Nome parents packed the audience at Tuesday night’s school board meeting, debating a recent board decision to remove a handful of highly-regarded but controversial works of literature from Nome Schools’ alternative reading list.
The alternative reading list suggests texts for Nome English classes for situations in which the school’s primary reading list is deemed unsuitable; the decision up for discussion on Tuesday concerned this alternative list, not the primary one.
Nome Schools’ alternative reading list was finished in January and put up for finalization from the school board. On Friday, February 17, however, Nome parent Angela Hansen wrote a letter to the school board, supported by other parents, expressing concern for what they consider graphically sexual content in five books: Alice Walker’s The Color Purple, Toni Morrison’s The Bluest Eye, Khaled Hosseini’s The Kite Runner, J.D. Salinger’s Catcher in the Rye, and Sherman Alexie’s The Absolutely True Diary of a Part-Time Indian.
At the Nome School Board meeting, Hansen explained her opposition to the five novels. “Some of the books contain large amounts of profanity, sex, violence, abuse, rape, and incest,” she said. “I don’t mind teachers discussing challenging and difficult topics with students, but not in the graphic explicit details that are embedded in these books.”

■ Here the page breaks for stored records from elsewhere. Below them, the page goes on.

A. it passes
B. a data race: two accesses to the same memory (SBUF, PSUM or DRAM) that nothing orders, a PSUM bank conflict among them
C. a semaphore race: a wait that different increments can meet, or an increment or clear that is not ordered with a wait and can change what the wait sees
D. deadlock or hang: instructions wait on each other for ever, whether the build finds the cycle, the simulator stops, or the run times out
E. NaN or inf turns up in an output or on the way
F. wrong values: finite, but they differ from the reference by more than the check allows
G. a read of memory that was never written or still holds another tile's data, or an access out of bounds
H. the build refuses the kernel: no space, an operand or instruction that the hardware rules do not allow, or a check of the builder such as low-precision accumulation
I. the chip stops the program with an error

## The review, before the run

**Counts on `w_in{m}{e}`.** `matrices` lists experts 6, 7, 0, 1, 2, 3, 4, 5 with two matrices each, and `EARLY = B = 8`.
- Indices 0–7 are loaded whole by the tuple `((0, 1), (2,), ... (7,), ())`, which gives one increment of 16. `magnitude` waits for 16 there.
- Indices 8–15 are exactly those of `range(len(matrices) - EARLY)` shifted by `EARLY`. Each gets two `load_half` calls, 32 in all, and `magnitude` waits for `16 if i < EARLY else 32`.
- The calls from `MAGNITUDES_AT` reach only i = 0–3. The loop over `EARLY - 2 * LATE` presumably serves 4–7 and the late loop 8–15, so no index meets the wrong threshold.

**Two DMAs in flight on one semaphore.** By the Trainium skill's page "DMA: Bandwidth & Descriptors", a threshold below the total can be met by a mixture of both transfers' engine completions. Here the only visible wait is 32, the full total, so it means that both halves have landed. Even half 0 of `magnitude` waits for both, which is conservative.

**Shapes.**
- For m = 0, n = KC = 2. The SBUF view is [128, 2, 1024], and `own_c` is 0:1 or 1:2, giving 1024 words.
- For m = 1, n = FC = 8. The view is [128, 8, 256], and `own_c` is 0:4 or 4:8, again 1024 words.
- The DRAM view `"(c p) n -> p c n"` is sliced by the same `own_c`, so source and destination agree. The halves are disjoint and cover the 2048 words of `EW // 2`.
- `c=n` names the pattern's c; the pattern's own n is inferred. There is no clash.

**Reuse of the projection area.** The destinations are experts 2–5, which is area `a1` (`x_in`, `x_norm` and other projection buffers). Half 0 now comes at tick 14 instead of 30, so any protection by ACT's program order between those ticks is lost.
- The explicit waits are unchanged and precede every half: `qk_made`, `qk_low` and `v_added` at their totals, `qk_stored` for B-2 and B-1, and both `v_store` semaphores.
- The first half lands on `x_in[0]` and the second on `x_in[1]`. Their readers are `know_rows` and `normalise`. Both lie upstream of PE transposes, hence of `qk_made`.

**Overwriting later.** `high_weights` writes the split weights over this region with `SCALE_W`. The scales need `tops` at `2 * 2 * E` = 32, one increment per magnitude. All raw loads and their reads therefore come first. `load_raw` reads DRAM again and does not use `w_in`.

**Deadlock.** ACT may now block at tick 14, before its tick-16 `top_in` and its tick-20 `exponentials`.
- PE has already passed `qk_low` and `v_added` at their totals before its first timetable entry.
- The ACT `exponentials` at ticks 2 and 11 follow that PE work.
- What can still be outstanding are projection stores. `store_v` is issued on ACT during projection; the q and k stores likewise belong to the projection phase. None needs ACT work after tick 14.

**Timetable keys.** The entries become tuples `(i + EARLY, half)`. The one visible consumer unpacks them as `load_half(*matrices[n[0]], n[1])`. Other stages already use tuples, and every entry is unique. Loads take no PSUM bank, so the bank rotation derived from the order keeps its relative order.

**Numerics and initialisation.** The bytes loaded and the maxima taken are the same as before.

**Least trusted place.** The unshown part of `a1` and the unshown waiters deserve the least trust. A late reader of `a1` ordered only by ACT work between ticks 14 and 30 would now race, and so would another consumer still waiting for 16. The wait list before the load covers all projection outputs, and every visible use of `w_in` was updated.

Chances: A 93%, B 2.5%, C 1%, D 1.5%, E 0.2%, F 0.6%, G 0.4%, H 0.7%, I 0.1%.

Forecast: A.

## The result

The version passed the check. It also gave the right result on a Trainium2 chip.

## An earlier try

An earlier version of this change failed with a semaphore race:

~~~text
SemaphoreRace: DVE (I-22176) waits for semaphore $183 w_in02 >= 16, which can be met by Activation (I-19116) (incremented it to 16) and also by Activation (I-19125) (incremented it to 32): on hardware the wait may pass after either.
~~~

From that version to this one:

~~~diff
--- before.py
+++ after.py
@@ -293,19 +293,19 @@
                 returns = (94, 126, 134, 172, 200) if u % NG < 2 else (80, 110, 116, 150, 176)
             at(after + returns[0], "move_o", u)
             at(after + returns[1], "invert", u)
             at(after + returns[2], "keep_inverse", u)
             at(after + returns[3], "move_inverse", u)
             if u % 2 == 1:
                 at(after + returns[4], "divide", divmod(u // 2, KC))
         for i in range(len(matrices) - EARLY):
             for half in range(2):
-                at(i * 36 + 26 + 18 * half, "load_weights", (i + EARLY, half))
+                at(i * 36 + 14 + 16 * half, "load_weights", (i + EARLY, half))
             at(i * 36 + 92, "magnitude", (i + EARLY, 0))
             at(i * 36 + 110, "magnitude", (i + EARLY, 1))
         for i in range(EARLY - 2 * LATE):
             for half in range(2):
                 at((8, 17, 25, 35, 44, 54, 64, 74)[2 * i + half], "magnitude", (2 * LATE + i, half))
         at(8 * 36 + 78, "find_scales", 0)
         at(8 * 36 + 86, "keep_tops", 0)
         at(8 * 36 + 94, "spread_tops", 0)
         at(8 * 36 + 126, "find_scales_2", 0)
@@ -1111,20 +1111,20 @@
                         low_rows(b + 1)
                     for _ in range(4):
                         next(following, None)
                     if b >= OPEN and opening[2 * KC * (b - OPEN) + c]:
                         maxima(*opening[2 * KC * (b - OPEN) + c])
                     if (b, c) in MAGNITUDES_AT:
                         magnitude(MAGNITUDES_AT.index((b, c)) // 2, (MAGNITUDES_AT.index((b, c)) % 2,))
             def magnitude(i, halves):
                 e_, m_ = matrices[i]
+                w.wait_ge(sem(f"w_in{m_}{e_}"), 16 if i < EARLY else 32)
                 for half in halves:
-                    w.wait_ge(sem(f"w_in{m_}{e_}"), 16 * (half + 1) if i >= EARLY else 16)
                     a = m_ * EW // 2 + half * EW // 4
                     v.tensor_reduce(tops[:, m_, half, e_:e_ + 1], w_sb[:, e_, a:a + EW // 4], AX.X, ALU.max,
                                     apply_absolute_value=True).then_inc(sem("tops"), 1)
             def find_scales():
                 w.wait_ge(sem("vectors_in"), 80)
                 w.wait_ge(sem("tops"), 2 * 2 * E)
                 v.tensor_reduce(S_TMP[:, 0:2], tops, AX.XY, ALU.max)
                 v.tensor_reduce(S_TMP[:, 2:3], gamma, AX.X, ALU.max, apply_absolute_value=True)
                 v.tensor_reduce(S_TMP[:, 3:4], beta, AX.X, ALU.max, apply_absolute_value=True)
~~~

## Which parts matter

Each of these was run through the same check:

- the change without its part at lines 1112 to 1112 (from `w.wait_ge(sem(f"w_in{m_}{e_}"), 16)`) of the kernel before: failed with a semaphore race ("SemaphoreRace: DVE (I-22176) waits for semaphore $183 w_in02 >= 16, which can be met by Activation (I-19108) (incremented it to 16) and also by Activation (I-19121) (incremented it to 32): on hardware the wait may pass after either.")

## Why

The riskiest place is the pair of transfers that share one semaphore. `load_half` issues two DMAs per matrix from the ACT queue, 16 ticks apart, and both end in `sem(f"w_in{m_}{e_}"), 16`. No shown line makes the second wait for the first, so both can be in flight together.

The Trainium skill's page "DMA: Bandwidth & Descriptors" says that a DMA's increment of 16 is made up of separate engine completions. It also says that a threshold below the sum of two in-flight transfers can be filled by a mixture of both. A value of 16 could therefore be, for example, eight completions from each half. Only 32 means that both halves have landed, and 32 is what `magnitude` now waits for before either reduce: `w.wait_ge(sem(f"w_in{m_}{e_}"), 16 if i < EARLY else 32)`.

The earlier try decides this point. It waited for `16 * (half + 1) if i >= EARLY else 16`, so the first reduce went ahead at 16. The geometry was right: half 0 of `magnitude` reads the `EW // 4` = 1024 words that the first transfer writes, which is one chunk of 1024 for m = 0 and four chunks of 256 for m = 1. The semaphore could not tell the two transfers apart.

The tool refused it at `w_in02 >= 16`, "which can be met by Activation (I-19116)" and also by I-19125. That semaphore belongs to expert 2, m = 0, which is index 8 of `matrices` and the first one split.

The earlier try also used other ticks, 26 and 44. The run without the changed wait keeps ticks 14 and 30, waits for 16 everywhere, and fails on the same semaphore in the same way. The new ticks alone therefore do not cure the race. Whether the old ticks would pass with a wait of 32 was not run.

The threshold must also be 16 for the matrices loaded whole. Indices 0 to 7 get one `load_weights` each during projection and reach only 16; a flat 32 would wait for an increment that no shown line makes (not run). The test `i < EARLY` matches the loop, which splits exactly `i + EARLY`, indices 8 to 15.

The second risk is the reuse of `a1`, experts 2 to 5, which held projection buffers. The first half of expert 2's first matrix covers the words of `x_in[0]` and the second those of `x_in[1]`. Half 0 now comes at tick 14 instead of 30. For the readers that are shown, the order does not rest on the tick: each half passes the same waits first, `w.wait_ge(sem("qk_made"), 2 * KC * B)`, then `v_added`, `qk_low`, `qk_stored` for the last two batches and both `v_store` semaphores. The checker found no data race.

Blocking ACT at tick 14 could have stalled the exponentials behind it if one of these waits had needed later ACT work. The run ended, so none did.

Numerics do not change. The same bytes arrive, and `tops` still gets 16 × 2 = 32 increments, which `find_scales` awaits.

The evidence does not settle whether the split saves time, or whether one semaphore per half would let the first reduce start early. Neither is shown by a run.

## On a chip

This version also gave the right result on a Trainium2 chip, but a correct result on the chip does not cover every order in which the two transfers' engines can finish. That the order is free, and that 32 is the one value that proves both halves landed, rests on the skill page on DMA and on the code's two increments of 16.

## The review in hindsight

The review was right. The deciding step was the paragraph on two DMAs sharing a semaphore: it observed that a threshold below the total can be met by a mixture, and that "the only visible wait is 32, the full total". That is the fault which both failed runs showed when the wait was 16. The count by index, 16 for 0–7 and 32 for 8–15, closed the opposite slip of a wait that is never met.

Hansen’s letter mentions that she talked to a number of parents who did not know what their children were reading in school.
Julie Kelso, one of 15 parents to use the public comment period, backs Hansen’s letter. “If I knew that a teacher had asked my child to read that, I would feel that my child had been assaulted.”
Most of the five books in question have a history of opposition and attempts at censorship with varying degrees of success, especially from local school boards, related to their weighty subject matter. But the books are also highly-esteemed and, in some cases, are considered classics of modern American literature. Both Alexie’s Part-Time Indian and Walker’s The Color Purple won National Book Awards; the latter also won a Pulitzer Prize for Literature (thus placing it in the same company as John Steinbeck’s The Grapes of Wrath, Ernest Hemingway’s The Old Man and the Sea, and Harper Lee’s To Kill a Mockingbird).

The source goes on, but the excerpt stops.